Find the line with "half for f_rows)." in the entries below, then reproduce it and every line after it down to and including the line with "Measured: the first", exactly.

> **Items listed in a dataset**:
=====

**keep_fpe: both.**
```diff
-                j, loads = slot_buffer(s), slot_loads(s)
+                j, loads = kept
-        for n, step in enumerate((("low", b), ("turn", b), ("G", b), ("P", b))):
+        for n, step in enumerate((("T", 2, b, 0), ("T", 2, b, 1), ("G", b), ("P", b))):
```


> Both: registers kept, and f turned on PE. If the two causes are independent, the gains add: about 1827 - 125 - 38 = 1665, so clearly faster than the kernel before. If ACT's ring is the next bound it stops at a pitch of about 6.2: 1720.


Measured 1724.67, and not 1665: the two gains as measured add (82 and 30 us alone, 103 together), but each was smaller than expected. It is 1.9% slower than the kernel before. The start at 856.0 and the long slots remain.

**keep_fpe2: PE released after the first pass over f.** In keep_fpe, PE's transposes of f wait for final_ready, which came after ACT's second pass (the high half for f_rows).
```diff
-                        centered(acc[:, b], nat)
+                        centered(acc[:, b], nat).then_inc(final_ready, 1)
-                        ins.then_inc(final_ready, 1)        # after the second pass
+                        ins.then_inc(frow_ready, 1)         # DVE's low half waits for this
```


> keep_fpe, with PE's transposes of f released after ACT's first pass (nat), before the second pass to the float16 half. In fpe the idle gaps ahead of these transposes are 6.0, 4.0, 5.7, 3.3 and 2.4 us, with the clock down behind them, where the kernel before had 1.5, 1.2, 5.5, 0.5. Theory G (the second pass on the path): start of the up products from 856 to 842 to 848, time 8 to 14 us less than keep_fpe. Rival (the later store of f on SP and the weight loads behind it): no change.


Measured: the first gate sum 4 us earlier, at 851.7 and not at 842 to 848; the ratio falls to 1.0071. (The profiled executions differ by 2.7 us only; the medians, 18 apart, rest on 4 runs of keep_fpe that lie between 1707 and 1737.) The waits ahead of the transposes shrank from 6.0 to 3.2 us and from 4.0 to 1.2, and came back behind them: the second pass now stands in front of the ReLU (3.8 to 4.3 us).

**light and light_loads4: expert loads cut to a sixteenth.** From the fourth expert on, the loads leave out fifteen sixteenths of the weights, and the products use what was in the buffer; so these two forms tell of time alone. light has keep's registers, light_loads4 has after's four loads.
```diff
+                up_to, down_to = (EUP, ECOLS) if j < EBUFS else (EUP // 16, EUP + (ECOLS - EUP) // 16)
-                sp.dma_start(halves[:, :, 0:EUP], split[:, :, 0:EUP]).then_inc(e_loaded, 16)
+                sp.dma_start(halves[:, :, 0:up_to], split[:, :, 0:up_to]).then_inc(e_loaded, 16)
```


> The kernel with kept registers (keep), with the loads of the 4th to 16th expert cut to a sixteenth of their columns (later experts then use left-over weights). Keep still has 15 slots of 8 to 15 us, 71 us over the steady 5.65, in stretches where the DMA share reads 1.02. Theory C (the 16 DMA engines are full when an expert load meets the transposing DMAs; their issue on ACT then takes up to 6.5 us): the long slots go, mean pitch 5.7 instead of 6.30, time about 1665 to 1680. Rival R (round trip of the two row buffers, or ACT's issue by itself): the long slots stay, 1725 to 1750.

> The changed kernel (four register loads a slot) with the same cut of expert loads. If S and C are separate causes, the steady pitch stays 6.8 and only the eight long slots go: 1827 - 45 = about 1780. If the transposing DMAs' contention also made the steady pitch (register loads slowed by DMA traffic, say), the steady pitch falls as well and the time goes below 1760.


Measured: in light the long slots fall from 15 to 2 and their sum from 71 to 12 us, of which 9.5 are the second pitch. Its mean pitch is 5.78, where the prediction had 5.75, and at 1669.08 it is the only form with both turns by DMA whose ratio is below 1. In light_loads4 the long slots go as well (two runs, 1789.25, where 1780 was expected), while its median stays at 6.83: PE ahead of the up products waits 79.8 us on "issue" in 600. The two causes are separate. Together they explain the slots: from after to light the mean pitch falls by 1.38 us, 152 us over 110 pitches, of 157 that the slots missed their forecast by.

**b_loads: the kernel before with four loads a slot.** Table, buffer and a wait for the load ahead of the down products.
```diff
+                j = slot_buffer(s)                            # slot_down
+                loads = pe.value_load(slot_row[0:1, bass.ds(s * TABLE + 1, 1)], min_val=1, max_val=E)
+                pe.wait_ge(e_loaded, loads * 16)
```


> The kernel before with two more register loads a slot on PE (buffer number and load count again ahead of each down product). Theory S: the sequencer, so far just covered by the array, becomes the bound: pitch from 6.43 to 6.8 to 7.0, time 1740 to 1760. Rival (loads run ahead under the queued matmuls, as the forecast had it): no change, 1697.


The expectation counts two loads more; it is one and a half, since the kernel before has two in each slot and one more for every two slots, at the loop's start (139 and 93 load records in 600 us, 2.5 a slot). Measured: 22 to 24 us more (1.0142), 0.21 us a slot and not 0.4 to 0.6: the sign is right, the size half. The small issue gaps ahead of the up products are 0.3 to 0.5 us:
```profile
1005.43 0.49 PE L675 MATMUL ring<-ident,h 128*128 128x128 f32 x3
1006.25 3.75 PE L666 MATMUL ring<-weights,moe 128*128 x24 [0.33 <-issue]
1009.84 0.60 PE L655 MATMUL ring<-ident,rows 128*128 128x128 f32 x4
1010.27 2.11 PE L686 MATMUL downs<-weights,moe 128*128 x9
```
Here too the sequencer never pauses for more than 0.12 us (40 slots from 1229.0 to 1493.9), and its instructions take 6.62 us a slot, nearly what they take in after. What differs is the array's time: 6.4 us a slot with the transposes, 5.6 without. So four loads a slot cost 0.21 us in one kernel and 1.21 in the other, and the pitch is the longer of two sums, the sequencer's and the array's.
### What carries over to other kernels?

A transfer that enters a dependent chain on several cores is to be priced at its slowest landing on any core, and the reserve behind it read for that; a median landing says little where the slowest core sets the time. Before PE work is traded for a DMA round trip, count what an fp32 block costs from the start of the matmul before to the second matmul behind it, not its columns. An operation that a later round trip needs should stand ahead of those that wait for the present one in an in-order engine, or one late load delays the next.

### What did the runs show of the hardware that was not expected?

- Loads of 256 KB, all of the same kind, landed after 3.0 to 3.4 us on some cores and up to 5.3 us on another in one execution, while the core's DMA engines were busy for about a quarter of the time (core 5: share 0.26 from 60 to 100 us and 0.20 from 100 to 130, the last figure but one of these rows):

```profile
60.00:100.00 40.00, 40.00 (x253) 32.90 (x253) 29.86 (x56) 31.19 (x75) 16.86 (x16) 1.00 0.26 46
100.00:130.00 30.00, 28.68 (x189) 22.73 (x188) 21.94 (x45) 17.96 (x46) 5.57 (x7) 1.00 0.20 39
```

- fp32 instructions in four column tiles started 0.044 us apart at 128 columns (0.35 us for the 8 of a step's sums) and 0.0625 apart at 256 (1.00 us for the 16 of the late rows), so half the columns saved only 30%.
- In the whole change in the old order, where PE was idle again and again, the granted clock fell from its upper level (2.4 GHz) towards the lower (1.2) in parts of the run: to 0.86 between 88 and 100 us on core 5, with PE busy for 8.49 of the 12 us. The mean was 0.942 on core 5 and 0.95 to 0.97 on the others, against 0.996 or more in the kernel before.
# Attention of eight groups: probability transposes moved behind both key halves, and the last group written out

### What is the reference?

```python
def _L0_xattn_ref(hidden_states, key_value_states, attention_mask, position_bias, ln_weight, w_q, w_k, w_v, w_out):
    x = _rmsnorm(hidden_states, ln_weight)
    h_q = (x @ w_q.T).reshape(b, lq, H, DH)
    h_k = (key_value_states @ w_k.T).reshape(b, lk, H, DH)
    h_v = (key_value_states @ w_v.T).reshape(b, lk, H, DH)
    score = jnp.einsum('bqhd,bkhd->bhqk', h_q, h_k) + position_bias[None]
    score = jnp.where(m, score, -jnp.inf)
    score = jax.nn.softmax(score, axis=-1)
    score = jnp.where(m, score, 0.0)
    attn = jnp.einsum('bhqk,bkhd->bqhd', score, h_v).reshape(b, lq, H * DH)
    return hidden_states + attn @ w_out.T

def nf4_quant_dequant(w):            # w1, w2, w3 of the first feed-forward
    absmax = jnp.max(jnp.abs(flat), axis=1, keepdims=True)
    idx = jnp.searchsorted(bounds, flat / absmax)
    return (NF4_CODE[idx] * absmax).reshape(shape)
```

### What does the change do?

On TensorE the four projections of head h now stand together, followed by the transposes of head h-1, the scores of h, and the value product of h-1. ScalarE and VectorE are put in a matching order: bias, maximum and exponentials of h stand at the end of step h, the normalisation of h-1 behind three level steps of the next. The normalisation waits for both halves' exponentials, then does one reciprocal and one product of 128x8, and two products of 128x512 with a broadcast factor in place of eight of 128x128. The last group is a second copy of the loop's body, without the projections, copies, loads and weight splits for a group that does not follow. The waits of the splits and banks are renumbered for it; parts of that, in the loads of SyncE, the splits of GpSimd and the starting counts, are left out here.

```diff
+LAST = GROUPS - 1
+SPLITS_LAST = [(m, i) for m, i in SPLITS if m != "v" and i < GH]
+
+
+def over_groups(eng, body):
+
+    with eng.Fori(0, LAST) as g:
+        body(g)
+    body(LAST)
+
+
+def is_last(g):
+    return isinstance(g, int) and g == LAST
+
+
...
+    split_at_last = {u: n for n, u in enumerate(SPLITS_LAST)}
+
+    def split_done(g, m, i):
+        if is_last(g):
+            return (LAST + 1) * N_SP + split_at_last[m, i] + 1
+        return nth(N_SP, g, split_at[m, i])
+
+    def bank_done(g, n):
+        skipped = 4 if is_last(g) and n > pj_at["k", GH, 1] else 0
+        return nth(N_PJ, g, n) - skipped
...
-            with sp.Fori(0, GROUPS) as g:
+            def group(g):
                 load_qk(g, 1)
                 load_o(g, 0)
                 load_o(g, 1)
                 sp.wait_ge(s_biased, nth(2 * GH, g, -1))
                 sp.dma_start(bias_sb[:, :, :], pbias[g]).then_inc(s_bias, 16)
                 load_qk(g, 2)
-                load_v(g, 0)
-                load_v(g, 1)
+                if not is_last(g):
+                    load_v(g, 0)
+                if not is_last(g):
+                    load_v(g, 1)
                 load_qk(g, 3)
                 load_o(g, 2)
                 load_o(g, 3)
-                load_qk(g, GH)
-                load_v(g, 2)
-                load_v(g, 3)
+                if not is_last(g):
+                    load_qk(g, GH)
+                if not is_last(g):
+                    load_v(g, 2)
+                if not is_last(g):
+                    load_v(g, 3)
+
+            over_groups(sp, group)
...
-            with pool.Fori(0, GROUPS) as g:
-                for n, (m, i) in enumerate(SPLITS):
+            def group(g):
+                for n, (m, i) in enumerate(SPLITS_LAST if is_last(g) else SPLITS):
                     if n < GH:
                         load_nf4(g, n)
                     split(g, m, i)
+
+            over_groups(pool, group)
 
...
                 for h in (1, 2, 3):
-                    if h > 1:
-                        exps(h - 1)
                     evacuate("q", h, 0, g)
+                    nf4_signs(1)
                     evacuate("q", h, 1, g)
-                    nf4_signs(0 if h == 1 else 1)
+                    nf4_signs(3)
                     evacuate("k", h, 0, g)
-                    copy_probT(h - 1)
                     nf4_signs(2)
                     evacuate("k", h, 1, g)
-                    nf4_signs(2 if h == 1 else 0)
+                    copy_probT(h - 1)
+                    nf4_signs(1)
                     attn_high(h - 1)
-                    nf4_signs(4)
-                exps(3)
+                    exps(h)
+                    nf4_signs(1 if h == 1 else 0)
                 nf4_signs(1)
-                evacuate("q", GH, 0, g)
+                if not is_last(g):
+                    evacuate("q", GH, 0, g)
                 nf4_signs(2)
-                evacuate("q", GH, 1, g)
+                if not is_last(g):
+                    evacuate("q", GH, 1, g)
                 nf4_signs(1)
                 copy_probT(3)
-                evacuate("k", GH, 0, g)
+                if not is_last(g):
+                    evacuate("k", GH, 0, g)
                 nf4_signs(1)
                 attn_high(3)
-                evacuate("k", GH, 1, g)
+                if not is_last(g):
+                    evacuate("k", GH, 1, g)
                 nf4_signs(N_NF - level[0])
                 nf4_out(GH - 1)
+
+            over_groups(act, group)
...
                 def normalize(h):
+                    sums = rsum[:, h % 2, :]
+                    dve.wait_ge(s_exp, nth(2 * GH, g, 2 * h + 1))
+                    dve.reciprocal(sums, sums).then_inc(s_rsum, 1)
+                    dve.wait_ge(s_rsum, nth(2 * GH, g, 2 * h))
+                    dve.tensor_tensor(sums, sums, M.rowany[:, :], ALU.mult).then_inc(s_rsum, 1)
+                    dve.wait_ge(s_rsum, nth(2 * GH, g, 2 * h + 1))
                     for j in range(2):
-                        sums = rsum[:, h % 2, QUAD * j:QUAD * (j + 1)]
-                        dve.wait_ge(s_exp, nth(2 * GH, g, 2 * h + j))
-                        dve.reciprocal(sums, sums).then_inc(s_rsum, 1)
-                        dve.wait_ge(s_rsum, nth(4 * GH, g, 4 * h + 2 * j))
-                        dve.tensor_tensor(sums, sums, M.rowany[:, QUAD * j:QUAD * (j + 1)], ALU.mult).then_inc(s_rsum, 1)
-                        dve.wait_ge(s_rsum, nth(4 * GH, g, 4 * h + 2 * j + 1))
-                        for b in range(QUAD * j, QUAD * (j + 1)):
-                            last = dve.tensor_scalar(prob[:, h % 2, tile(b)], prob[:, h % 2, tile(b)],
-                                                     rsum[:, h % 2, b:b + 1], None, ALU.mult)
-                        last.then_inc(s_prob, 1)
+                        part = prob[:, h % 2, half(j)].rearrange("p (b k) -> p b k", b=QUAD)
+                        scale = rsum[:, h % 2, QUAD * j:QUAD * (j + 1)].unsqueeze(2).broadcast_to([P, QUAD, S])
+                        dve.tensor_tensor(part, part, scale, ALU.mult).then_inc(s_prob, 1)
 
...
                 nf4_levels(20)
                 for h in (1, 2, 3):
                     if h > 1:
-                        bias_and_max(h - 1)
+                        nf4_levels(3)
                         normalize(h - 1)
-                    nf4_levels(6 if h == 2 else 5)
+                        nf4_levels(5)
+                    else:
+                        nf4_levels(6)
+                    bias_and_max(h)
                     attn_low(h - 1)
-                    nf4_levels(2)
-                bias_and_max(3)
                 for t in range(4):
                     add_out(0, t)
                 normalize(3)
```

=====

> **ANSWER**:
**keep_fpe2: PE released after the first pass over f.** In keep_fpe, PE's transposes of f wait for final_ready, which came after ACT's second pass (the high half for f_rows).
```diff
-                        centered(acc[:, b], nat)
+                        centered(acc[:, b], nat).then_inc(final_ready, 1)
-                        ins.then_inc(final_ready, 1)        # after the second pass
+                        ins.then_inc(frow_ready, 1)         # DVE's low half waits for this
```


> keep_fpe, with PE's transposes of f released after ACT's first pass (nat), before the second pass to the float16 half. In fpe the idle gaps ahead of these transposes are 6.0, 4.0, 5.7, 3.3 and 2.4 us, with the clock down behind them, where the kernel before had 1.5, 1.2, 5.5, 0.5. Theory G (the second pass on the path): start of the up products from 856 to 842 to 848, time 8 to 14 us less than keep_fpe. Rival (the later store of f on SP and the weight loads behind it): no change.


Measured: the first gate sum 4 us earlier, at 851.7 and not at 842 to 848; the ratio falls to 1.0071. (The profiled executions differ by 2.7 us only; the medians, 18 apart, rest on 4 runs of keep_fpe that lie between 1707 and 1737.) The waits ahead of the transposes shrank from 6.0 to 3.2 us and from 4.0 to 1.2, and came back behind them: the second pass now stands in front of the ReLU (3.8 to 4.3 us).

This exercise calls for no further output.